Construction Relationship
We contracted with the W.M. Lyles Company, or W.M. Lyles, for construction services associated with the construction of some of our ethanol production facilities. These agreements resulted in payments of approximately $216,297 and $43,143,000 to W. M. Lyles during 2009 and 2008, respectively, with approximately $18,636 and $3,575,000 outstanding as of December 31, 2009 and 2008, respectively.
Lyles United Loan Transactions
In November and December 2007, one of our wholly-owned subsidiaries borrowed, in two loan transactions of equal amount, an aggregate of $30,000,000 from Lyles United. The loans were due in the amount of $15,000,000 in each of February and March 2009 and were secured by substantially all of the assets of the subsidiary. We guaranteed the repayment of the loan. The first loan accrued interest at the Prime Rate of interest as reported from time to time in The Wall Street Journal, plus 2.00% and the second loan accrued interest at the Prime Rate of interest as reported from time to time in The Wall Street Journal, plus 4.00%. In connection with the extension of the maturity date of the first loan, we issued to Lyles United a warrant to purchase 14,286 shares of our common stock at an exercise price of $56.00 per share. This warrant expired unexercised in September 2009.

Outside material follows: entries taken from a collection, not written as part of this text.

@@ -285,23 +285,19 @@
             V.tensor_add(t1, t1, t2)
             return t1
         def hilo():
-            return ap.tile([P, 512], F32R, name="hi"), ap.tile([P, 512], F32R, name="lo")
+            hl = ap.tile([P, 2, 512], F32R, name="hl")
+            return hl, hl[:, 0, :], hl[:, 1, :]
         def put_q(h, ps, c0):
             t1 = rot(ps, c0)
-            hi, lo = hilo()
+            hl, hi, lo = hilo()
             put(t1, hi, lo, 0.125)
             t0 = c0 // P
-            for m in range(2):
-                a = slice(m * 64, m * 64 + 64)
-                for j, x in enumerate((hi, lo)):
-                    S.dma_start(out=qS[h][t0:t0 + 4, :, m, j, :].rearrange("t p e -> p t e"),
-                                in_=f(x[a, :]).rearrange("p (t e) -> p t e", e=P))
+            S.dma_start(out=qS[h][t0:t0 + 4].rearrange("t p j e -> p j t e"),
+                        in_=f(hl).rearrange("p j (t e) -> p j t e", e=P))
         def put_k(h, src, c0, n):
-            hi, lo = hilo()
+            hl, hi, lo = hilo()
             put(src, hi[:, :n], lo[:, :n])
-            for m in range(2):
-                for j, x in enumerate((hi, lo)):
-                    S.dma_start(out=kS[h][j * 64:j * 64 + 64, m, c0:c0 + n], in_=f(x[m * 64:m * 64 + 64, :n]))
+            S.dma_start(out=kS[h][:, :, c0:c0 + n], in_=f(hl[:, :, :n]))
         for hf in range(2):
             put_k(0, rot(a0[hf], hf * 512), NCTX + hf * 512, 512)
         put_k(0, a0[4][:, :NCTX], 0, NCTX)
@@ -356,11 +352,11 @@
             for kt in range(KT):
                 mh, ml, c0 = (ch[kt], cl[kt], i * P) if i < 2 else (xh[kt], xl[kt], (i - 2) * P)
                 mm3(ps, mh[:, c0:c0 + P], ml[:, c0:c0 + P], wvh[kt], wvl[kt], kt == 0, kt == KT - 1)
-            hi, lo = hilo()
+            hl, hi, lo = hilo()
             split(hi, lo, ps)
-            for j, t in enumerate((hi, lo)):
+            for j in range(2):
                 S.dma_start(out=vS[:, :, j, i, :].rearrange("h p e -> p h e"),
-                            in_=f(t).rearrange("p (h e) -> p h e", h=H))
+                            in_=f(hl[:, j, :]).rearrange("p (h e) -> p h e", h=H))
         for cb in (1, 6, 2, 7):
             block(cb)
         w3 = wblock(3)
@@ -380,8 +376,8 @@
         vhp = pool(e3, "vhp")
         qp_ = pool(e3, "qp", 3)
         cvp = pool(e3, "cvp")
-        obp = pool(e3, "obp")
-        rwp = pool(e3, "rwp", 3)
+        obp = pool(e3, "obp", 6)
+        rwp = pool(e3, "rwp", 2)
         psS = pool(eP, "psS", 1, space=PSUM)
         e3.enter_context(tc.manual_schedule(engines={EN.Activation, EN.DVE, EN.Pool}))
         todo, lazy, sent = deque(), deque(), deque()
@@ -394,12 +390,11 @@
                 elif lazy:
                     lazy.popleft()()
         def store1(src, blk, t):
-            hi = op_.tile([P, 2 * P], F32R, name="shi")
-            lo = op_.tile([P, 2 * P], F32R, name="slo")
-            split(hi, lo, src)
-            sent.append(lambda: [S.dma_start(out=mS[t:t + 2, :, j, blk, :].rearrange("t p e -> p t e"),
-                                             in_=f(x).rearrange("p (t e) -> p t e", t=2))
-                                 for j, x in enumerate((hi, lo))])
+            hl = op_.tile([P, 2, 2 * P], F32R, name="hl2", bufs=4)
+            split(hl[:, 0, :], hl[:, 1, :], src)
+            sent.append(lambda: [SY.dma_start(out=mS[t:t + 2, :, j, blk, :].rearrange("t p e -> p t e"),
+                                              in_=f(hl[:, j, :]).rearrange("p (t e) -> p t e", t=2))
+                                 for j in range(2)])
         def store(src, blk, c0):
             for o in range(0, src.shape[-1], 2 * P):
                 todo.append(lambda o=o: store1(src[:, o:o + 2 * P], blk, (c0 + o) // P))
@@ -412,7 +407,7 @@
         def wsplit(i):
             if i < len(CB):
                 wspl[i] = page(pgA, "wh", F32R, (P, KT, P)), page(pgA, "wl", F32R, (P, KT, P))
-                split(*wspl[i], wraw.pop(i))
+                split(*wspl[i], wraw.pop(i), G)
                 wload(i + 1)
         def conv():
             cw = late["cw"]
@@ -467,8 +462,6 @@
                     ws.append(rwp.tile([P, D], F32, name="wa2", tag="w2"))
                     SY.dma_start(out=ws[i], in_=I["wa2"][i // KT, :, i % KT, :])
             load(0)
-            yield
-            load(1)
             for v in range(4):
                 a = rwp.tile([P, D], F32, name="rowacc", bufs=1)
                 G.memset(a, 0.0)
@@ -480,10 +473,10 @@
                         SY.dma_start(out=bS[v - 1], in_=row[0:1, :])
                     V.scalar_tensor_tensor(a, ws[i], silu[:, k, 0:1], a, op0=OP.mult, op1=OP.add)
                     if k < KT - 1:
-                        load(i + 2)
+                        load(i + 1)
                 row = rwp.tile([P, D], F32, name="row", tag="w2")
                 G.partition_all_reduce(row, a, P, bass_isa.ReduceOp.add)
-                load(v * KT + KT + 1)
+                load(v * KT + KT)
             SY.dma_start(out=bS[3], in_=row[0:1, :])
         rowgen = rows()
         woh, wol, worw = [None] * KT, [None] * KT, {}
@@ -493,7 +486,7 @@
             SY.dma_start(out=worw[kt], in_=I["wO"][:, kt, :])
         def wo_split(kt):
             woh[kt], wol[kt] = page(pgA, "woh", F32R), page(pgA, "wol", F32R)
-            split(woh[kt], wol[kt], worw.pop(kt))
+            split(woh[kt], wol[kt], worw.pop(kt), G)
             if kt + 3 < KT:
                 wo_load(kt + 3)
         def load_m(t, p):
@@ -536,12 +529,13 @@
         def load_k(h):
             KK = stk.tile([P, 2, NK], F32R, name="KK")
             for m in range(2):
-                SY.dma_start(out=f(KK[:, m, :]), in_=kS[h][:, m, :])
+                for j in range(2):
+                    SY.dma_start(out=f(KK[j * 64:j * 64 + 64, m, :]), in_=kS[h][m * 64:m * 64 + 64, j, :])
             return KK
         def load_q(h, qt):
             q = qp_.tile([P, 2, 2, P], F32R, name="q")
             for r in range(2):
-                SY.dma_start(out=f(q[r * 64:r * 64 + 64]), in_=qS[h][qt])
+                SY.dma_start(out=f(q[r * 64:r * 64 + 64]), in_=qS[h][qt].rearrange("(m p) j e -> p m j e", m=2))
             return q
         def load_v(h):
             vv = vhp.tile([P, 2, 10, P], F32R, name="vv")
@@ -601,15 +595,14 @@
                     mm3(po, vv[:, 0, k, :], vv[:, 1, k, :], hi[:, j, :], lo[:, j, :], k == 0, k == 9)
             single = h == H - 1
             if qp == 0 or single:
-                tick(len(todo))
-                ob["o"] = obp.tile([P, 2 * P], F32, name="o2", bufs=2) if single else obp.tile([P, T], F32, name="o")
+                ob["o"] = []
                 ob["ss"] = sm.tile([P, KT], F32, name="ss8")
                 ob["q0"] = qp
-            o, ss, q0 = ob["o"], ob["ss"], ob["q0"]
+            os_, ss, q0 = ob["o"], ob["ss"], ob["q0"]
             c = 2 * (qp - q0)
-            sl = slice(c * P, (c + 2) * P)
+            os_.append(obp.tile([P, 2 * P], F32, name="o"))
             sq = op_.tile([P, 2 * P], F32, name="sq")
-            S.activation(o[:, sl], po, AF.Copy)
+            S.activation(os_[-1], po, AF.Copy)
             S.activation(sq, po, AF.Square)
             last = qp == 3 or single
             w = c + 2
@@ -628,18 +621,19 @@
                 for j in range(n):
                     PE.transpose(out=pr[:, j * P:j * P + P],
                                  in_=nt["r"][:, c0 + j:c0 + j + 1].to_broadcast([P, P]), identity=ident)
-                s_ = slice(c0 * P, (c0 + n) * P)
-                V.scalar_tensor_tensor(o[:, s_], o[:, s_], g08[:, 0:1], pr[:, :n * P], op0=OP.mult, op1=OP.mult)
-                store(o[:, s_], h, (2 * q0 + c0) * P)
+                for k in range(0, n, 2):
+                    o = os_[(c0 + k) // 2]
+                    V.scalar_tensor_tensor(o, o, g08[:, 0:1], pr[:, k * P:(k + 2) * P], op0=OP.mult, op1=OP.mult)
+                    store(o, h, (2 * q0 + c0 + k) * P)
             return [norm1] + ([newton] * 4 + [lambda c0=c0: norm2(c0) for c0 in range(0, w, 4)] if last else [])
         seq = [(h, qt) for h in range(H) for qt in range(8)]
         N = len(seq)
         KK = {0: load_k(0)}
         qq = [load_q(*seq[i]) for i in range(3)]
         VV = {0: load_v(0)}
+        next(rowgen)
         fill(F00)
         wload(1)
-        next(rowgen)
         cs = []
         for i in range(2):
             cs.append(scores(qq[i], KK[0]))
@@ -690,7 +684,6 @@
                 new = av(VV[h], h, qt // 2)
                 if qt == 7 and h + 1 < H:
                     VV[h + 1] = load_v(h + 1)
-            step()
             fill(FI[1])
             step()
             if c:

In connection with the first loan in November 2007, our subsidiary entered into a Letter Agreement with Lyles United under which it committed to award the primary construction and mechanical contract to Lyles United or one of its affiliates for the construction of an ethanol production facility at our Imperial Valley site near Calipatria, California, or the Imperial Project, conditioned upon the subsidiary electing, in its sole discretion, to proceed with the Imperial Project and Lyles United or its affiliate having all necessary licenses and being otherwise ready, willing and able to perform the primary construction and mechanical contract. In the event the foregoing conditions are satisfied and the subsidiary awards the contract to a party other than Lyles United or one of its affiliates, the subsidiary will be required to pay to Lyles United, as liquidated damages, an amount equal to $5.0 million.

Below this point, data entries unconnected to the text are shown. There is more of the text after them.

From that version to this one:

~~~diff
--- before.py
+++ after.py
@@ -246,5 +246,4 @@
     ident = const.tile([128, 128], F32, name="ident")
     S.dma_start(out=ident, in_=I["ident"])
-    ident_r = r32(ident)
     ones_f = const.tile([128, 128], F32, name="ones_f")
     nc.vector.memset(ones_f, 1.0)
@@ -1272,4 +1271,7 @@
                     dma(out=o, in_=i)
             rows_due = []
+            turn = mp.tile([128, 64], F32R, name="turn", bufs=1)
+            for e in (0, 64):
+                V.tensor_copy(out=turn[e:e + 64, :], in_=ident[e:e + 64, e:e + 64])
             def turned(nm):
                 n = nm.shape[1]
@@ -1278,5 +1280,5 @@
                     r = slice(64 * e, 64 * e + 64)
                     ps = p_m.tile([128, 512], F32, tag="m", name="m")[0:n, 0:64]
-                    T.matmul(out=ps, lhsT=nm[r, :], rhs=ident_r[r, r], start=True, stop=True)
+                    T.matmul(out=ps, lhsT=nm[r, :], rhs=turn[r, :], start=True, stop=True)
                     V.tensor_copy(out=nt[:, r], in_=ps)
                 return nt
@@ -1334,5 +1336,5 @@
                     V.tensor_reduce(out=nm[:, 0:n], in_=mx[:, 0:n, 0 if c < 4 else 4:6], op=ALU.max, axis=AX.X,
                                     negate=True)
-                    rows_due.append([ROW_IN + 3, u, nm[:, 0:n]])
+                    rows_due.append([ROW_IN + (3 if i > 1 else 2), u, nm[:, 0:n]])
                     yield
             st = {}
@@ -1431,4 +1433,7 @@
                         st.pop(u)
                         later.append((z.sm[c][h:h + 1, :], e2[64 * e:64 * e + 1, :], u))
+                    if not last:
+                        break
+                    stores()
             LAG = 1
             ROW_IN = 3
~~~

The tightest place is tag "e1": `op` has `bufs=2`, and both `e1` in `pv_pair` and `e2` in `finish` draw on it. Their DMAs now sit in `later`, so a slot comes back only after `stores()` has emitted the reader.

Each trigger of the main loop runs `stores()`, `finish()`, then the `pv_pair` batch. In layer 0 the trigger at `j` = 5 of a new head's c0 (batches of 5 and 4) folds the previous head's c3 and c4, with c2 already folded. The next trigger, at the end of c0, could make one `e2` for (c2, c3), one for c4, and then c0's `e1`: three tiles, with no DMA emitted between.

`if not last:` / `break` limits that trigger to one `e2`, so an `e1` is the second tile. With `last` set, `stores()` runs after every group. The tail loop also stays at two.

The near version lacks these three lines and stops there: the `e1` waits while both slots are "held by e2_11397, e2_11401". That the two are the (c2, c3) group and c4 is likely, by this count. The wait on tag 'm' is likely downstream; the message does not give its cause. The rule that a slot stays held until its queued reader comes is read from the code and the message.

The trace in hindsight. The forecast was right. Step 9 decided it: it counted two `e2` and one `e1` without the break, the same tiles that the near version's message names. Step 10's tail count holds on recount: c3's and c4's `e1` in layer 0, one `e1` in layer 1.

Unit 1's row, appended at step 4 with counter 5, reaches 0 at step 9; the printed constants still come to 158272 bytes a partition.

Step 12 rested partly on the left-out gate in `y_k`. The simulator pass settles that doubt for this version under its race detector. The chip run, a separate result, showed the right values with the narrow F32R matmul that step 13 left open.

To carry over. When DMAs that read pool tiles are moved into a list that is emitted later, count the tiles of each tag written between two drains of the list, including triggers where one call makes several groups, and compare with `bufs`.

In November 2008, we restructured the loans from Lyles United. We assumed all of the subsidiary’s obligations under the loans and issued a single promissory note in favor of Lyles United in the principal amount of $30,000,000, or Lyles United Note. The new loan was due March 15, 2009 and accrued interest at the Prime Rate of interest as reported from time to time in The Wall Street Journal, plus 3.00%. We also terminated Lyles United’s security interest in our subsidiary’s assets. We also entered into a joint instruction letter with Lyles United instructing a subsidiary to remit directly to Lyles United any cash distributions received on account of the subsidiary’s ownership interests in the initial obligor subsidiary or Front Range Energy, LLC until such time as the loan is repaid in full. In addition, the subsidiary entered into a limited recourse guaranty in favor of Lyles United to the extent of such cash distributions. Another subsidiary also guaranteed our obligations as to the loan and pledged all of its assets as security therefor. Finally, the initial obligor subsidiary paid all accrued and unpaid interest on the initial loans through November 6, 2008 in the aggregate amount of $2,205,000.

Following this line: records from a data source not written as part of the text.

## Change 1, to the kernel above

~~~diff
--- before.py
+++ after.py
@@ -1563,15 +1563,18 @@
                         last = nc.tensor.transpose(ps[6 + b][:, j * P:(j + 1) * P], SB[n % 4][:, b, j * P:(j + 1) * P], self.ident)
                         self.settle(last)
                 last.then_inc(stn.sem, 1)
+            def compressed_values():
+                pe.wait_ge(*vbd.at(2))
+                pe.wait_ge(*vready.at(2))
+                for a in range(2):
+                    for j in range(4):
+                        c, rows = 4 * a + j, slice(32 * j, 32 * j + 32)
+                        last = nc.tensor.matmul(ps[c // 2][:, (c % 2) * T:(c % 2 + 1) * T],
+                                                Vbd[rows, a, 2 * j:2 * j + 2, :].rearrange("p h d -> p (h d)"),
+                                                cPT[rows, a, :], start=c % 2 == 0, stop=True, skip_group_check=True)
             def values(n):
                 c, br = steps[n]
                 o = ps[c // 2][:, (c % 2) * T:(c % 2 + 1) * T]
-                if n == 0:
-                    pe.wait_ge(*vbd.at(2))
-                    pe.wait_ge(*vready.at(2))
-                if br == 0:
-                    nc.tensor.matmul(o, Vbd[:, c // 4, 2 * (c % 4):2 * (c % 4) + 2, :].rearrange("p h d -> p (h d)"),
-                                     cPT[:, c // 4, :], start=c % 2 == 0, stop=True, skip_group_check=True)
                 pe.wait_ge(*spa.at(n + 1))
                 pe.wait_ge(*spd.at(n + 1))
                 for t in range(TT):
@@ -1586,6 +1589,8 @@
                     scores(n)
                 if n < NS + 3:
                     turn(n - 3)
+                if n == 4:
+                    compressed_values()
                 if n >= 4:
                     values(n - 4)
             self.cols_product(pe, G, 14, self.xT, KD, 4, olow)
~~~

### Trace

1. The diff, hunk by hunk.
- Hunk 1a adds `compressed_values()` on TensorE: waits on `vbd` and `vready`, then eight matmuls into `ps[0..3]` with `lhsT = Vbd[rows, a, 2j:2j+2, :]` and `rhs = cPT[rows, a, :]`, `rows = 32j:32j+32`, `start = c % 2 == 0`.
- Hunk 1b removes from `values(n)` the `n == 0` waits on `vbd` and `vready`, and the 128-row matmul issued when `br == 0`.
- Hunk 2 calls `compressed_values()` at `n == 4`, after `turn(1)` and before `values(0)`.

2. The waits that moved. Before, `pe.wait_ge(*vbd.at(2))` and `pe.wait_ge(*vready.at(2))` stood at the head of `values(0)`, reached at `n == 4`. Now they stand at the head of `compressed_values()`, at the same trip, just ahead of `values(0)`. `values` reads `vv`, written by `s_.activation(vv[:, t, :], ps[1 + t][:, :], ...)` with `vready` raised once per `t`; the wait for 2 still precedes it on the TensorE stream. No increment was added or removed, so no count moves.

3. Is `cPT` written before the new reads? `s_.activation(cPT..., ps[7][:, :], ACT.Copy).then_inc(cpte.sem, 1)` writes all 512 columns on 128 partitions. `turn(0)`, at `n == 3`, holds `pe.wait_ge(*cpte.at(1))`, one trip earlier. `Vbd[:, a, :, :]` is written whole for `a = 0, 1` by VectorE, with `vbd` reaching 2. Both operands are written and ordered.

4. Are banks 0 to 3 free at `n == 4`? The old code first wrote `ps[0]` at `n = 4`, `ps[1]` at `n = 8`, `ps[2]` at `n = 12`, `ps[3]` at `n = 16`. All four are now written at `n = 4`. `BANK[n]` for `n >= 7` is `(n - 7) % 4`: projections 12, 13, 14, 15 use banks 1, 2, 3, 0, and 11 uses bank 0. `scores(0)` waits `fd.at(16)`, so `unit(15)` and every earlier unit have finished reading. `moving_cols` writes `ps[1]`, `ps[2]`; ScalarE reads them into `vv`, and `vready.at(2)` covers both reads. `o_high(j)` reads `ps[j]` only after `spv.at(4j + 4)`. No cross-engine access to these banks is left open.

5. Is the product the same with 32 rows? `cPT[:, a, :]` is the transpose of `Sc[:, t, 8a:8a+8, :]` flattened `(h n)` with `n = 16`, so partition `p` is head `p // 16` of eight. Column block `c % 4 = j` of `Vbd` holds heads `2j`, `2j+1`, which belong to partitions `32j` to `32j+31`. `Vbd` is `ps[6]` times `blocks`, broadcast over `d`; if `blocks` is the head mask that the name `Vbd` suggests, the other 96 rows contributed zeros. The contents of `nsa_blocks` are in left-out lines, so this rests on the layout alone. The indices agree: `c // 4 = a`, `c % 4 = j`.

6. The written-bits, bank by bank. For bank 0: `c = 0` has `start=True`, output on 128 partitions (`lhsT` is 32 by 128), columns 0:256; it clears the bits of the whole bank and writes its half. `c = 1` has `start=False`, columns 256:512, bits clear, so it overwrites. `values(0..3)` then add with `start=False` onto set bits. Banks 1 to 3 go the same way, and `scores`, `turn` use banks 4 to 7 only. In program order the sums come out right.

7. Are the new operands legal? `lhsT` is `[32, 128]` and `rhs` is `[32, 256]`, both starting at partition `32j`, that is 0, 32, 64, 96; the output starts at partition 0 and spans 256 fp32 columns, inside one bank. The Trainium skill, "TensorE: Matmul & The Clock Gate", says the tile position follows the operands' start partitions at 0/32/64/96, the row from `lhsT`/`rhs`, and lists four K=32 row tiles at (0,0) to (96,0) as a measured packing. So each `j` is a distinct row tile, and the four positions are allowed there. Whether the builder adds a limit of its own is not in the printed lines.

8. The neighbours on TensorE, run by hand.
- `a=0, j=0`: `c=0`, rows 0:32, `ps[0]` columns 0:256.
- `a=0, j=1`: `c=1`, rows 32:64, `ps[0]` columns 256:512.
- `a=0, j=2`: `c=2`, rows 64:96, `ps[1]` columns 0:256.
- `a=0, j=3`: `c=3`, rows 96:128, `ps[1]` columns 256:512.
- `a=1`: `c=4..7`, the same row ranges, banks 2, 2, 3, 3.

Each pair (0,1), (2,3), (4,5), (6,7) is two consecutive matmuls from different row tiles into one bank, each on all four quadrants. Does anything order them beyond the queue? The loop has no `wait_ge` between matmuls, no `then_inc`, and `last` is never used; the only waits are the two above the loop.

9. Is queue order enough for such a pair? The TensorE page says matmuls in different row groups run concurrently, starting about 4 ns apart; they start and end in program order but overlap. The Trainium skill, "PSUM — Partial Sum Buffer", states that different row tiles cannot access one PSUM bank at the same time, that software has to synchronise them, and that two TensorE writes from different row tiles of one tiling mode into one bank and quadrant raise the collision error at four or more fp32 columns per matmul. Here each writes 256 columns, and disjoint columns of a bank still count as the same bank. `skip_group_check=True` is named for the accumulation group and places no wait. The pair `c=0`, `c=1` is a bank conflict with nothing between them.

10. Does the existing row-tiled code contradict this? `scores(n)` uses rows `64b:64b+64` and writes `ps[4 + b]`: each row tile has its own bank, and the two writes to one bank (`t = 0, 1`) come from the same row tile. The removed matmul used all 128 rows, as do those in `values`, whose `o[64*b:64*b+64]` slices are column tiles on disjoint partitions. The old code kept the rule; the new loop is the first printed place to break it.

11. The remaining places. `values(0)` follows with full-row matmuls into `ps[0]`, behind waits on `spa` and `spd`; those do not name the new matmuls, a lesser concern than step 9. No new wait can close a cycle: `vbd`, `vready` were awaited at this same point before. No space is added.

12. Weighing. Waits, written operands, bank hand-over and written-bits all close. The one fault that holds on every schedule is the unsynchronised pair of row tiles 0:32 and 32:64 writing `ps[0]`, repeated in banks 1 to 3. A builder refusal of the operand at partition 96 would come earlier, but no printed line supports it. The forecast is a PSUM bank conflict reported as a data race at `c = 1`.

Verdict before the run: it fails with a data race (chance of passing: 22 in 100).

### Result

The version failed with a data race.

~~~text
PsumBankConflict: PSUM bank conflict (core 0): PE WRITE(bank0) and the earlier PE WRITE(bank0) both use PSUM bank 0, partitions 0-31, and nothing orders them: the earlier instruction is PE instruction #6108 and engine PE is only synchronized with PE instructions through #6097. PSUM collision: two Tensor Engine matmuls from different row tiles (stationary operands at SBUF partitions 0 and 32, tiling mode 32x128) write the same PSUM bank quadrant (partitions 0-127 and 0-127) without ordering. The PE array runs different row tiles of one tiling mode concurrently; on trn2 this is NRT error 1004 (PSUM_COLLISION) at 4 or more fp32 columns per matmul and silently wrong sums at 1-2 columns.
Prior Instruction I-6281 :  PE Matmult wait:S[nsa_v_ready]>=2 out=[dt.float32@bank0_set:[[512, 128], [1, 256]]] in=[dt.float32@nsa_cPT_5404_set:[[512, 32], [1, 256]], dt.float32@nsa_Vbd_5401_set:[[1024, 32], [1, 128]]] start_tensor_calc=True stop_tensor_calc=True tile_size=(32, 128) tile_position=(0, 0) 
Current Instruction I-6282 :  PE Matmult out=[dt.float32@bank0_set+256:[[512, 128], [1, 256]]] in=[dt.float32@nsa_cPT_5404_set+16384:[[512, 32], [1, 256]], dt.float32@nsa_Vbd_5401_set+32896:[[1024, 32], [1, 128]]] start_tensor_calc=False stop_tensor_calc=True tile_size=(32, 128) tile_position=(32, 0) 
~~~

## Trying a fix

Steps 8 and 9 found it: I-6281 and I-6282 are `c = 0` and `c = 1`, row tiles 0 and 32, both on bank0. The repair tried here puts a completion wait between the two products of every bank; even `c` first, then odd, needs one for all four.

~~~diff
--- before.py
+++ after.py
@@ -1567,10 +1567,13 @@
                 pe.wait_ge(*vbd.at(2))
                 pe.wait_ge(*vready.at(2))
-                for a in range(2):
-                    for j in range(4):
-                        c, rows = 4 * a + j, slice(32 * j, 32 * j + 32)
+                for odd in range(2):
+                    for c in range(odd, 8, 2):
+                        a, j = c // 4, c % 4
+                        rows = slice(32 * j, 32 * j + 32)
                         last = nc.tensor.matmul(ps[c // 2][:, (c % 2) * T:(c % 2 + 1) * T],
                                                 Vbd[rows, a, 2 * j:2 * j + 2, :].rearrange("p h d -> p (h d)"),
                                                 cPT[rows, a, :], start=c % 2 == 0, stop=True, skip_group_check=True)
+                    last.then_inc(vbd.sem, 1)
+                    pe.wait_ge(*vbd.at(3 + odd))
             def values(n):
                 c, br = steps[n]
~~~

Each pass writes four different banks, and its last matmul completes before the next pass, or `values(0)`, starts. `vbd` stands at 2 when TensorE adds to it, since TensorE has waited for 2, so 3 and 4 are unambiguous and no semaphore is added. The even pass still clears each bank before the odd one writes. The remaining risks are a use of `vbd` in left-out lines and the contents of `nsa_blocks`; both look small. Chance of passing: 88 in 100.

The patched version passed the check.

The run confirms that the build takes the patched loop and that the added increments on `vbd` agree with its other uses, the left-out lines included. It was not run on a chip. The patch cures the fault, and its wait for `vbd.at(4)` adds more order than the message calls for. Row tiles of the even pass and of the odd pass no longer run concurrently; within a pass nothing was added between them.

We paid Lyles United an aggregate of $332,000 and $146,000 in interest on the loans for the years ended December 31, 2009 and 2008, respectively.
Between March 5, 2010 and July 21, 2010, we satisfied a portion of the amounts owed under the Lyles United Note on account of the transactions described below with Socius CG II, Ltd. On October 6, 2010, we paid $15,214,700 in principal, interest and fees to Lyles United, fully satisfying the amounts owed to Lyles United under the Lyles United Note.
Lyles Mechanical Loan Transaction
In October 2008, we issued an unsecured promissory note, or Lyles Mechanical Note, to Lyles Mechanical, an affiliate of Lyles United. The promissory note was for the principal amount of $1,500,000 for final payment due to Lyles Mechanical for final construction our ethanol production facility in Stockton, California. Interest on the unpaid principal amount of the promissory note accrued at an annual rate equal to the Prime Rate as reported from time to time in The Wall Street Journal, plus 2.00%. All principal and unpaid interest on the promissory note was due on March 31, 2009. On October 6, 2010, we paid $1,822,630 in principal and interest to Lyles Mechanical, fully satisfying the amounts owed to Lyles Mechanical under the Lyles Mechanical Note.
Forbearance Agreements
In February 2009 we and some of our subsidiaries and Lyles United and Lyles Mechanical entered into a forbearance agreement relating to the loans described above. In March 2009, we and some of our subsidiaries as well as Lyles United and Lyles Mechanical entered into an amended forbearance agreement relating to the loans described above. The amended forbearance agreement provided that Lyles United and Lyles Mechanical would forbear from exercising their rights and remedies under their promissory notes until the earliest to occur of April 30, 2009; the date of termination of the forbearance period due to a default under the amended forbearance agreement; and the date on which all of the obligations under the promissory notes and related documents have been paid and discharged in full and the promissory notes have been canceled. On October 6, 2010, we paid all amounts due to Lyles United and Lyles Mechanical under the loans described above.
Socius CG II, Ltd.
Between March 5, 2010 and July 21, 2010, under the terms of Orders Approving Stipulation for Settlement of Claim, entered by the Superior Court of the State of California for the County of Los Angeles, we issued an aggregate of 3,441,174 shares of our common stock to Socius GC II, Ltd., or Socius, in consideration of the full and final settlement of an aggregate of $19,000,000 in claims against us held by Socius, or Claims, and legal fees and expenses incurred by Socius. Socius purchased the Claims from Lyles United under the terms of a Purchase and Option Agreement dated effective as of March 2, 2010 between Socius and Lyles United, or Lyles United Purchase Agreement. The Claims consisted of the right to receive an aggregate of $19,000,000 of principal amount of and under the Lyles United Note.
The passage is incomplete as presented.